Someone Like Me Is Throwing Away Your Resume Right Now: How to Apply for a Job
by Mike Cherepko
1. Things That Ruin Your Chances Anywhere:-You should leave the "objective" portion off your resume. At best, it takes up space and fills up the page of your resume. Even then, it says nothing about you. The truest "objective" would say "Objective: to get a job." An ambitious one would say "Objective: to get this job." All others are slightly insincere. And when you include an objective, quite frequently you say you seek a job that is not quite the job you're applying for. So you disqualify yourself. Right at the top. Don't do that!

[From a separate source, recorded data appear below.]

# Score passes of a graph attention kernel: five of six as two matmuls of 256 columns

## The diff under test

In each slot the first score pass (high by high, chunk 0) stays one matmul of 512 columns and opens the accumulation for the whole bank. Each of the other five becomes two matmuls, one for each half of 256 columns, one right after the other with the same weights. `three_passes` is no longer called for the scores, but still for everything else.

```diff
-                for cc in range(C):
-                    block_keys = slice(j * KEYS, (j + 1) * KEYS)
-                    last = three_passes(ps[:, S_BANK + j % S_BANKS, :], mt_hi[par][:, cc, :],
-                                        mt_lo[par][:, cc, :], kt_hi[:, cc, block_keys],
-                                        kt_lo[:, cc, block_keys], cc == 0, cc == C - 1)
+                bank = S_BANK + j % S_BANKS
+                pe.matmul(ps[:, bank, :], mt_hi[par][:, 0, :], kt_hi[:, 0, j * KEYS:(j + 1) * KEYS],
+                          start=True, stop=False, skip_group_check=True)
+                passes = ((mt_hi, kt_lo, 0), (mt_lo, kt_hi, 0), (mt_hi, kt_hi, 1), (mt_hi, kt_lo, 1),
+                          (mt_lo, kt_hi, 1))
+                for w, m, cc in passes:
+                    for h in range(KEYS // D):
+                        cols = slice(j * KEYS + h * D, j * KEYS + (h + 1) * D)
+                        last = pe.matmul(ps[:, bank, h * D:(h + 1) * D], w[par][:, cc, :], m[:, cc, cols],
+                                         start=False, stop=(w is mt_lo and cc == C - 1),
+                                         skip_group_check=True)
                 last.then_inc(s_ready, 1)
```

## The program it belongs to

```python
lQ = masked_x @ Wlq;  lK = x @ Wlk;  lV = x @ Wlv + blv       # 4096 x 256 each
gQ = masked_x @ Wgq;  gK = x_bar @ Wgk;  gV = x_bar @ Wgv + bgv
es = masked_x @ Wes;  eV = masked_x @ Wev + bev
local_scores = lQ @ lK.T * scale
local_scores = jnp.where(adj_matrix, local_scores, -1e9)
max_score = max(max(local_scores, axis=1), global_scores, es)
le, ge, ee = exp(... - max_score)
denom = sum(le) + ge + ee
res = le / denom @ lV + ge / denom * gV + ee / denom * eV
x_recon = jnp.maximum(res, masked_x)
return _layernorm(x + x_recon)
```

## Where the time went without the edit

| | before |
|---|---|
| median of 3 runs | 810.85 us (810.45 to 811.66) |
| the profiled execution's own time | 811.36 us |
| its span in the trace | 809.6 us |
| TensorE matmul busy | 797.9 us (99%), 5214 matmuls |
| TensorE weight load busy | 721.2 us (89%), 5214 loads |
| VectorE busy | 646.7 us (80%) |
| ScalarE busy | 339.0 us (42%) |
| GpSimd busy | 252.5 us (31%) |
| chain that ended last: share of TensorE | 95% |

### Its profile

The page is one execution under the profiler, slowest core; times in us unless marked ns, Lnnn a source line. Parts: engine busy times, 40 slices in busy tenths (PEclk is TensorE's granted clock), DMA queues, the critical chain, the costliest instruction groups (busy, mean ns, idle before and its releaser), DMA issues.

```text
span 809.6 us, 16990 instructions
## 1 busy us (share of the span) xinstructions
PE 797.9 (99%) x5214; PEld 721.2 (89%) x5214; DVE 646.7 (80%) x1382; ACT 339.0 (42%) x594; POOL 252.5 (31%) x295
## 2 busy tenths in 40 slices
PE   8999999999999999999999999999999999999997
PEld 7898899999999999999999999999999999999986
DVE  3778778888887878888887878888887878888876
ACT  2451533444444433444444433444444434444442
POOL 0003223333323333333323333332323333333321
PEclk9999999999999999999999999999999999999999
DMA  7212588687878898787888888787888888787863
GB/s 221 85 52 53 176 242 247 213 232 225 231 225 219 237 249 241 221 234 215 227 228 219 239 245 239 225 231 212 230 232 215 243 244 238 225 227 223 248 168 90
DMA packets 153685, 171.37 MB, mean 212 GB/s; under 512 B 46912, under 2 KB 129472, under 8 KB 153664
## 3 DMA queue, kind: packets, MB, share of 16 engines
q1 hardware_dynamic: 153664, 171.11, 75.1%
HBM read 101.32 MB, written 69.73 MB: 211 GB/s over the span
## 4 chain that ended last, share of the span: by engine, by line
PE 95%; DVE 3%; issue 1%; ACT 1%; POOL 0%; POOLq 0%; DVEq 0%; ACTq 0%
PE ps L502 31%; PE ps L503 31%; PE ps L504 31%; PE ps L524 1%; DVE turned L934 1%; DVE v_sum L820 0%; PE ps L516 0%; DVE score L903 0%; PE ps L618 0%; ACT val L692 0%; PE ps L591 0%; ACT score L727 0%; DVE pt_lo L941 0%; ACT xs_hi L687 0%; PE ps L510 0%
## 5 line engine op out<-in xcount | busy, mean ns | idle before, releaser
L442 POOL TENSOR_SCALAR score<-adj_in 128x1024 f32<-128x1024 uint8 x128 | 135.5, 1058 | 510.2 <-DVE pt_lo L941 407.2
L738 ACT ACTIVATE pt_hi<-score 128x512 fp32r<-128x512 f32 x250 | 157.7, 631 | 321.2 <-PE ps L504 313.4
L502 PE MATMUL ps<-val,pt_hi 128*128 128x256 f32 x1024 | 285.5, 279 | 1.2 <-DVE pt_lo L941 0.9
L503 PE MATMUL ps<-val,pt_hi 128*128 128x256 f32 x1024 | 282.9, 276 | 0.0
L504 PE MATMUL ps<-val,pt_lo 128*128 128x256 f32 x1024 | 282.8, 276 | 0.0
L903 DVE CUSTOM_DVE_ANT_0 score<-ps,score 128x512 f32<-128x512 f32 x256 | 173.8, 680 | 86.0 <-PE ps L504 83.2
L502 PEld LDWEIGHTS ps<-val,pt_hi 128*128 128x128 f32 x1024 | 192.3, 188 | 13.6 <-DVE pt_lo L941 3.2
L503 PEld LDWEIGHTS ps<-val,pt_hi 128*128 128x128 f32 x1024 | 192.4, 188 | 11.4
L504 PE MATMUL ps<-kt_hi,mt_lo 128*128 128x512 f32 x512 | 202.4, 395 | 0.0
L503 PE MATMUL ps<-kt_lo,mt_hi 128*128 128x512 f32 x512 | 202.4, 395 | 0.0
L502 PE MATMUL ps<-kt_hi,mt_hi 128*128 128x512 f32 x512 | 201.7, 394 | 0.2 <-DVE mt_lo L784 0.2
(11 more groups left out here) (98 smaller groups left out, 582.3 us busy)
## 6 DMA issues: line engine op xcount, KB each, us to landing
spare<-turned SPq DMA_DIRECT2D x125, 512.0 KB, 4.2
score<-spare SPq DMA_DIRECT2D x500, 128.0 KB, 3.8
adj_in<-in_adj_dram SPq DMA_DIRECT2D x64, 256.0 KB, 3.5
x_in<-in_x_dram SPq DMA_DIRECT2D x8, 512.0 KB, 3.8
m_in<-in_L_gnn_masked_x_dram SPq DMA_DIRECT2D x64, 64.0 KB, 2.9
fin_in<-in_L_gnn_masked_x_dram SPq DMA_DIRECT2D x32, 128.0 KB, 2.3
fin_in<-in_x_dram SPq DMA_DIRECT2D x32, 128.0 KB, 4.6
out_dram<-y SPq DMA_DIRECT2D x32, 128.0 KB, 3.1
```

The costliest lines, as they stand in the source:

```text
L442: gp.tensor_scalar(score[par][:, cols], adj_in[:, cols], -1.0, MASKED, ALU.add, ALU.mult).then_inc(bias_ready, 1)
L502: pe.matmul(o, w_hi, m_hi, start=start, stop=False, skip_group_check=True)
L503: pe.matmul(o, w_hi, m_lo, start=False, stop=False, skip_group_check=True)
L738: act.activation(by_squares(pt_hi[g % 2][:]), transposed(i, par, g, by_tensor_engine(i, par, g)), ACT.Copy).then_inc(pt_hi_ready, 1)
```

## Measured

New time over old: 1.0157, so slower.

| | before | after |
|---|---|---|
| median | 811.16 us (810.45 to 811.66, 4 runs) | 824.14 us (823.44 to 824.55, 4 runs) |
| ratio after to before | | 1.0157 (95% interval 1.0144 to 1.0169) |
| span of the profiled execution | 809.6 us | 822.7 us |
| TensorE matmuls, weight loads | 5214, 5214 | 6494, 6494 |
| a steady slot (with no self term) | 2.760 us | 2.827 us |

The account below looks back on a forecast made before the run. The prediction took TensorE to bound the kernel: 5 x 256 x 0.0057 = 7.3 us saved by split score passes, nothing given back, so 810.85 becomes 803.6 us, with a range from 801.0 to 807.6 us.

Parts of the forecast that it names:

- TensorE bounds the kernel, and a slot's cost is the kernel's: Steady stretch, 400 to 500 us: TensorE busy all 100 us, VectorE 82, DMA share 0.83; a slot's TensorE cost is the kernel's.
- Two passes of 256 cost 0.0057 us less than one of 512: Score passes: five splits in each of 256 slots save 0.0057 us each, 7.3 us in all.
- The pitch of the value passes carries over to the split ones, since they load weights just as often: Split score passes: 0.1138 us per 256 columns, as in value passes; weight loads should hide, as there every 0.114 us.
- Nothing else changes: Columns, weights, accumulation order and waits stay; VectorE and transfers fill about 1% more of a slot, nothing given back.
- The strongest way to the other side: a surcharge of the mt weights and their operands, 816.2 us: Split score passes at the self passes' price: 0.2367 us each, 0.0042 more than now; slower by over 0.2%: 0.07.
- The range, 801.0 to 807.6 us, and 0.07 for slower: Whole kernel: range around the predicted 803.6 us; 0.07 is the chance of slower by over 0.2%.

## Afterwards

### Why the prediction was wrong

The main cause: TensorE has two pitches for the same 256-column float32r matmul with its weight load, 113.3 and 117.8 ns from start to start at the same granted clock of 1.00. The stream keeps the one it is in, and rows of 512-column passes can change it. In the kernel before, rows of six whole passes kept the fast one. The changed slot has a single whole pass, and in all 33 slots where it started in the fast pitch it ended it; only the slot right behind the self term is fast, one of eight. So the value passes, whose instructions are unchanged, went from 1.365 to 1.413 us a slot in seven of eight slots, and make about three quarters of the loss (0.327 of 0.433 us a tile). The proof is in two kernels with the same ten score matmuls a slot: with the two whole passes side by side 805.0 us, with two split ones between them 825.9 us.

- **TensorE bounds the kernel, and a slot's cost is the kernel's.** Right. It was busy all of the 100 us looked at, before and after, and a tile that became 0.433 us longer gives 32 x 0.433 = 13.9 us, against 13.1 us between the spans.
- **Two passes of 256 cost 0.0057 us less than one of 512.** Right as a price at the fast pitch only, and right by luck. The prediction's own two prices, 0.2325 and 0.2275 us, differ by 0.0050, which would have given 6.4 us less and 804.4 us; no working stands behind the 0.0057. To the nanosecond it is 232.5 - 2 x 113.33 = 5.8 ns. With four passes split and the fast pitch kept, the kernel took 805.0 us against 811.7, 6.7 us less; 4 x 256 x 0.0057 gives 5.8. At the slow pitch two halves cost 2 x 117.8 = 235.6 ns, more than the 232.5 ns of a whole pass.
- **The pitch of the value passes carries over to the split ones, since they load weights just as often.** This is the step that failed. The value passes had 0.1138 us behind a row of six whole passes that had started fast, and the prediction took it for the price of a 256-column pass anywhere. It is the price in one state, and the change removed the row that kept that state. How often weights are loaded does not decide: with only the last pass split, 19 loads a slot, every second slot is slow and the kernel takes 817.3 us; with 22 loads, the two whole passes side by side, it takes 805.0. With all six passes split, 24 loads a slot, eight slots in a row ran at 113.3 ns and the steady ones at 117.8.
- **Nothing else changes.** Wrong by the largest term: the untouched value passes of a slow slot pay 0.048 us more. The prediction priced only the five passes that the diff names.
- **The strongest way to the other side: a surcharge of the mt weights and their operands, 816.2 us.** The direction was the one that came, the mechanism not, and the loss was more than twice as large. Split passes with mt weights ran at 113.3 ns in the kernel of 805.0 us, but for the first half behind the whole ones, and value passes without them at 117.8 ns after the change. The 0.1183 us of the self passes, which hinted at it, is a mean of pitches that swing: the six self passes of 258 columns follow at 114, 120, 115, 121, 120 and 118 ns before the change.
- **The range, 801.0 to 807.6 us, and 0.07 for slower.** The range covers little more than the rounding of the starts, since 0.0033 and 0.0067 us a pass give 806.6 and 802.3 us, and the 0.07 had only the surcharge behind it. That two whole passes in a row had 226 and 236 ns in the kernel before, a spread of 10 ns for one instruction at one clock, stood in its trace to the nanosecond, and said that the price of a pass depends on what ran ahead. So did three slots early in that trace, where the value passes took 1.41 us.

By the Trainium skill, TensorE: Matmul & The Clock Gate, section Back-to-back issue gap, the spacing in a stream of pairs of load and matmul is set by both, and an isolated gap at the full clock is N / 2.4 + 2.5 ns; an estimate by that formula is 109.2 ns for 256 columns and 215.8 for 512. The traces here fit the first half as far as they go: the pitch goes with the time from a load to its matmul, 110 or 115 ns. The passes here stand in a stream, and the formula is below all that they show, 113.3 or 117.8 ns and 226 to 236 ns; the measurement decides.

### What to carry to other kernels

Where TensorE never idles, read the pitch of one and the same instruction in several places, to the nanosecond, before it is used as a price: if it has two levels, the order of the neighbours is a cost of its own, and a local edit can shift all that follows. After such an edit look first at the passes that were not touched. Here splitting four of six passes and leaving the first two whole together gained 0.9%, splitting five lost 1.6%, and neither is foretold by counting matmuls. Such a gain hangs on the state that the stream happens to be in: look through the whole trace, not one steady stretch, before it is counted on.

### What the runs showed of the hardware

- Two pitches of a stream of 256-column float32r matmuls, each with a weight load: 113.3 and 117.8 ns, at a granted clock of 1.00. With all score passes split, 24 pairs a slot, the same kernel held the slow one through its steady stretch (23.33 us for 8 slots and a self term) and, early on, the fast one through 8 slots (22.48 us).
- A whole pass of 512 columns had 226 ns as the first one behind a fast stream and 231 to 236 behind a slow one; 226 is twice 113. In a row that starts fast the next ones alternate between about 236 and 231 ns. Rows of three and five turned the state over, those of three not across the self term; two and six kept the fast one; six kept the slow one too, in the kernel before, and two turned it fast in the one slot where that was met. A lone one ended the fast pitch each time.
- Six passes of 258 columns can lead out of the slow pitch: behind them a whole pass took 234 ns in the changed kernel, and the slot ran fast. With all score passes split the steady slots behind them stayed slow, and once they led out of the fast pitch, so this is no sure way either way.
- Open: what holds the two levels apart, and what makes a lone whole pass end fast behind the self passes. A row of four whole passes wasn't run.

-Apply for a job with a stupid email address. Your name is a good email address. You can get a free email address from yahoo or gmail or hotmail or anywhere. If you use it ONLY for applying for jobs, you're set. You're already giving them all sorts of contact information. NEVER apply for a job with an email address that includes the numbers 69, 666, or words that hint at your sexual prowess. This is way more damning than having typos. It shows a severe lack of judgment.
-Don't have typos. People make typos and everyone knows people make typos. But this is also your job application, so the people reading resumes expect that you might pay extra attention to what you're writing. If there are a lot of applicants and the interviewer is looking for ways to narrow the field, typos are a sure way to weed some people out.
2. In that vein, here are things that personally annoy me and I use to weed people out. They're not insurmountable, and other people who get to make decisions about who to interview might not hold them against you. They are just indicative of one person's preferences. I'm also including general tips.
-Using "individual" as a noun. Try "person." Using "professional" as a noun. Try anything else. "Professional" is good if you want to make it clear that you're not a literal amateur.
-Saying "myself" where you mean "me."
-Bad grammar in general, but especially the kinds of mistakes that people who are trying to seem smart seem to make.
-Once you're out of college, don't mention high school. Don't provide your SAT scores unless asked to do so. If they were bad, they are no credit to you. If they were good, you seem like you are hung up on a test you took years ago. (This is less relevant if you are still in college.)
-Don't include your GPA if it's less than 3.0. Don't provide a GPA beyond one digit after the decimal. (Round your 3.46 to a 3.5.) Don't round up to a 4.0 though.
-Bulleted lists of job responsibilities are eye-catching. Begin the bullets with verbs.
-Keep your resume to one page unless you've been in the workforce for a long time. If you just have had a lot of jobs, drop the older ones. Drop interests unless you have something that makes you truly interesting. (Running a marthon doesn't. Cooking doesn't. "Writing an advice column" is a start. "Painting" is boring. "Painting with blood," is interesting but in very poor judgment to include. Or to do for that matter. But I digress.)
-It's perfectly fine to apply via email. It is probably preferred to apply via email. Put the job you are applying for in the subject line. In the first line of the cover letter, put the job title again and where you found the job posting or who referred you. You can write the cover letter in the body of the email. It's better to attach the resume as a file unless instructed otherwise. PDFs are the best. Word documents are the second best, but make sure you turned off things like boxes that show alignment and red and green squiggles to call attention to your mistakes (or what Word decides are mistakes). Don't attach anything else. You might as well paste it into the email.
-Quit stressing out about the cover letter. Think of it as a "cover note." Your experience is all contained on your resume, but you have a chance to elaborate on it a little, explain some things, and show a little bit of your personality. It's just a note! People get worked up over how to address the letter!
-That being said, "To whom it may concern," is fine if you aren't given the person's name. "Dear Sir or Madam," is good too. "Dear Sir" is very bad if the person reading the resumes is a woman. "Dear Human Resources Professional," is no good. First, you're using "professional" as a noun, which I hate. You're also only addressing someone who works in H.R. If you have a hope of getting hired, someone else is also going to be reading your cover letter. The person who posted the job and doing the interviewing might not even be in human resources.
-If you go to the trouble of finding an employer's address so you can mail a resume on fancy paper, somewhere between 30 and 300 people have already applied via email by the time your resume gets there.
-When you attach your resume as a file, name it something good. [last name] resume.doc makes sense.
-After an interview, send a thank you note. Ask for your interviewer's business card so you can. Send a thank you note to every interviewer. Interviewers have been known to not hire people who don't send thank you notes and the really tough ones don't offer their cards.
-The thank you note doesn't have to contain anything other than a thank you and a line saying you're still interested in the job. You can email it. It will get there more quickly.